Pois bem! Só que a arrecadação não pode cair! Então, o que se faz? Acaba-se com a correção monetária do balanço e tributam-se provisões que não sejam para férias e para 13º salário! Simplesmente isso!
Acabar com a correção monetária do balanço, todos o sabemos há pelo menos 30 anos, é tributar lucro inflacionário. Que retrocesso para uma sociedade que ensina contabilidade de inflação para o resto do mundo!
Tributar provisões, indistintamente, é um absurdo! É desconhecer os rudimentos da contabilidade de custos e da formação de preços! Nenhuma empresa no mundo capitalista sobrevive se estabelecer seus preços baseada apenas na sua contabilidade de caixa!

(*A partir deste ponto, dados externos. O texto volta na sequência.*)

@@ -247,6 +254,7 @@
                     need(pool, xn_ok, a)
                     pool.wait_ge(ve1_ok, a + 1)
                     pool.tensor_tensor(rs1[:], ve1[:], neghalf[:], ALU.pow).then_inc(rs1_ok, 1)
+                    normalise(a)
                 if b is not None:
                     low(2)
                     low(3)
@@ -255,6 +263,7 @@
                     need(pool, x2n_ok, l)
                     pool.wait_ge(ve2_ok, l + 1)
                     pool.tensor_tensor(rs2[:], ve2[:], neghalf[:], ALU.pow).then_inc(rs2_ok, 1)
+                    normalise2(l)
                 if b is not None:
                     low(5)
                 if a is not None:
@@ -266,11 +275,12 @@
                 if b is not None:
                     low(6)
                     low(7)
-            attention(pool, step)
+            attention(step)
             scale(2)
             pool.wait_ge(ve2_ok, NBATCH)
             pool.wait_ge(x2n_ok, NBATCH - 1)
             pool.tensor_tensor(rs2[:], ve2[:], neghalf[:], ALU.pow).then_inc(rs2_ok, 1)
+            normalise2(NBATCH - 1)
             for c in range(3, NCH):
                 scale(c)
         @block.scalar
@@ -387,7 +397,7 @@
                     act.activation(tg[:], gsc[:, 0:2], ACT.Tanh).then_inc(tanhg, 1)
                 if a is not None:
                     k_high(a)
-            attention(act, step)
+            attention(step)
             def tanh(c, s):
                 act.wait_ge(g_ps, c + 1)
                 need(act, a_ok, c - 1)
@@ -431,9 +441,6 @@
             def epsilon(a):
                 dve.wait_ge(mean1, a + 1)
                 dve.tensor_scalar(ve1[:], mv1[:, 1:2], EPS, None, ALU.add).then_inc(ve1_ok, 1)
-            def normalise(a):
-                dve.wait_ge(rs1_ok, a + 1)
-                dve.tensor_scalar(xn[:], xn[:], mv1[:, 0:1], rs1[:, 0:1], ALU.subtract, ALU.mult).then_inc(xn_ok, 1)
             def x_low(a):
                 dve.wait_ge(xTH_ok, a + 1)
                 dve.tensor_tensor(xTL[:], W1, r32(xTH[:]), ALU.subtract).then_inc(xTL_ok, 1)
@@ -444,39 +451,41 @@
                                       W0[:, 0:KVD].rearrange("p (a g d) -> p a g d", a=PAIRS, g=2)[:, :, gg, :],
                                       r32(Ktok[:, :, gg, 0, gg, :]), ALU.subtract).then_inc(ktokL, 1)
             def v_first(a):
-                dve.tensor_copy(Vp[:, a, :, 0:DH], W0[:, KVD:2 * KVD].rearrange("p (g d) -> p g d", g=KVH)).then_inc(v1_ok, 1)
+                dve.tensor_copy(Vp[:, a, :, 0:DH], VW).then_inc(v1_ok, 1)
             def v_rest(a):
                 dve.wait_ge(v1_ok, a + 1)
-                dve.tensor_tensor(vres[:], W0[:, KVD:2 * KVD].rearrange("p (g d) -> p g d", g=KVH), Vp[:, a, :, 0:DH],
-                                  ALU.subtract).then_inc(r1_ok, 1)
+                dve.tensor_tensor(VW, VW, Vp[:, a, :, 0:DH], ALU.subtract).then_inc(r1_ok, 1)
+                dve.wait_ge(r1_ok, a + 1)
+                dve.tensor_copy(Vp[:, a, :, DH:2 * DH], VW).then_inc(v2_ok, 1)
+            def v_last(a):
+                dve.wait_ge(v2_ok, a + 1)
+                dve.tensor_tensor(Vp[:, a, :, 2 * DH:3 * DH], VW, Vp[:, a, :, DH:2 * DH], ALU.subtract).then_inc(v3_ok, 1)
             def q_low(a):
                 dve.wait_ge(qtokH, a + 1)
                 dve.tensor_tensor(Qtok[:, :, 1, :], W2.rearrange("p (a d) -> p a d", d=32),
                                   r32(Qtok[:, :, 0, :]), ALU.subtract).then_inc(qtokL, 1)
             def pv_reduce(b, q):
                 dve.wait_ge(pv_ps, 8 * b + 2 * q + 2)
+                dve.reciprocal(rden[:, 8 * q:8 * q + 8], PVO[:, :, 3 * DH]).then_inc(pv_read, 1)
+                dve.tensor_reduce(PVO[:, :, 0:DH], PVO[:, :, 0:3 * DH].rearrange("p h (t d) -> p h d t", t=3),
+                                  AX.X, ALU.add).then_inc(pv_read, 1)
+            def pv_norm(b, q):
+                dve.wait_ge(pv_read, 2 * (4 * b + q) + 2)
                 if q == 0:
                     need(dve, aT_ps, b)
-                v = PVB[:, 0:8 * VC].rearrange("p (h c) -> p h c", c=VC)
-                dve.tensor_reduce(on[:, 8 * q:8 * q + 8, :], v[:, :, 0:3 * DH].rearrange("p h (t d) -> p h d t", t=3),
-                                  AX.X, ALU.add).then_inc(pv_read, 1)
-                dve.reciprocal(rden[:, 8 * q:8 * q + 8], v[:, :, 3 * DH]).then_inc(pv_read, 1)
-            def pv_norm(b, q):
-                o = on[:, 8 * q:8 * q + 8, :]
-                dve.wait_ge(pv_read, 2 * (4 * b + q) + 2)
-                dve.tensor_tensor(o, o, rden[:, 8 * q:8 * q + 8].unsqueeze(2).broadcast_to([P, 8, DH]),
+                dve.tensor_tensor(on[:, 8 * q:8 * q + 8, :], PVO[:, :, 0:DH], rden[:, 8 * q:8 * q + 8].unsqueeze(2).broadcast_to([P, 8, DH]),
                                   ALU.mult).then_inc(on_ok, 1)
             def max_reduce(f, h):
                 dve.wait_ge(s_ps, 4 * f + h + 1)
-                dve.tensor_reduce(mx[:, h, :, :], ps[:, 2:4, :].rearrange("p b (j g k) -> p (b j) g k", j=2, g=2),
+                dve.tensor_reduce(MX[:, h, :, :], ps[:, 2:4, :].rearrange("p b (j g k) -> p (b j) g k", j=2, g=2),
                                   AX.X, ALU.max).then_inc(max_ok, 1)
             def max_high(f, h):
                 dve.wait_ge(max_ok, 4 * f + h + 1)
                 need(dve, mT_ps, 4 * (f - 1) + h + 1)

Senão, vejamos. É prática comercial generalizada vender a crédito. Quando se vende a crédito, corre-se o risco de não receber. O lojista, por experiência, sabe que a inadimplência gira em torno de "x"%. Então, prudentemente, ao fazer suas contas para estabelecer seus preços de venda, vai considerar que o produto que ele vende não custa só aquilo que está na fatura do fornecedor: tem um custo adicional -o risco de vender e não receber! Pois bem, essa provisão para inadimplência vai estar embutida nas vendas.
Sabemos todos que as vendas são receitas tributáveis. Como o lojista vendeu a crédito, parte dessas receitas tributáveis (ou seja, parte das vendas) pode estar por receber quando chega a hora de fazer o balanço e apurar o lucro tributável. Vale dizer que o lojista ainda não sabe se vai mesmo receber (corre o risco de perder).
O que faz o contador para que o lojista tenha uma apuração adequada de seus resultados? Faz uma provisão para devedores duvidosos! Nada mais certo, nada mais justo! E o que faz o fisco, agora, por esse projeto de lei? Diz que essa provisão para possível perda não é dedutível! O lojista contribuinte não é levado em consideração! Às favas a contabilidade! A única coisa que conta é: a arrecadação não pode cair!
"Um passo para a frente, dois para trás!" Até quando?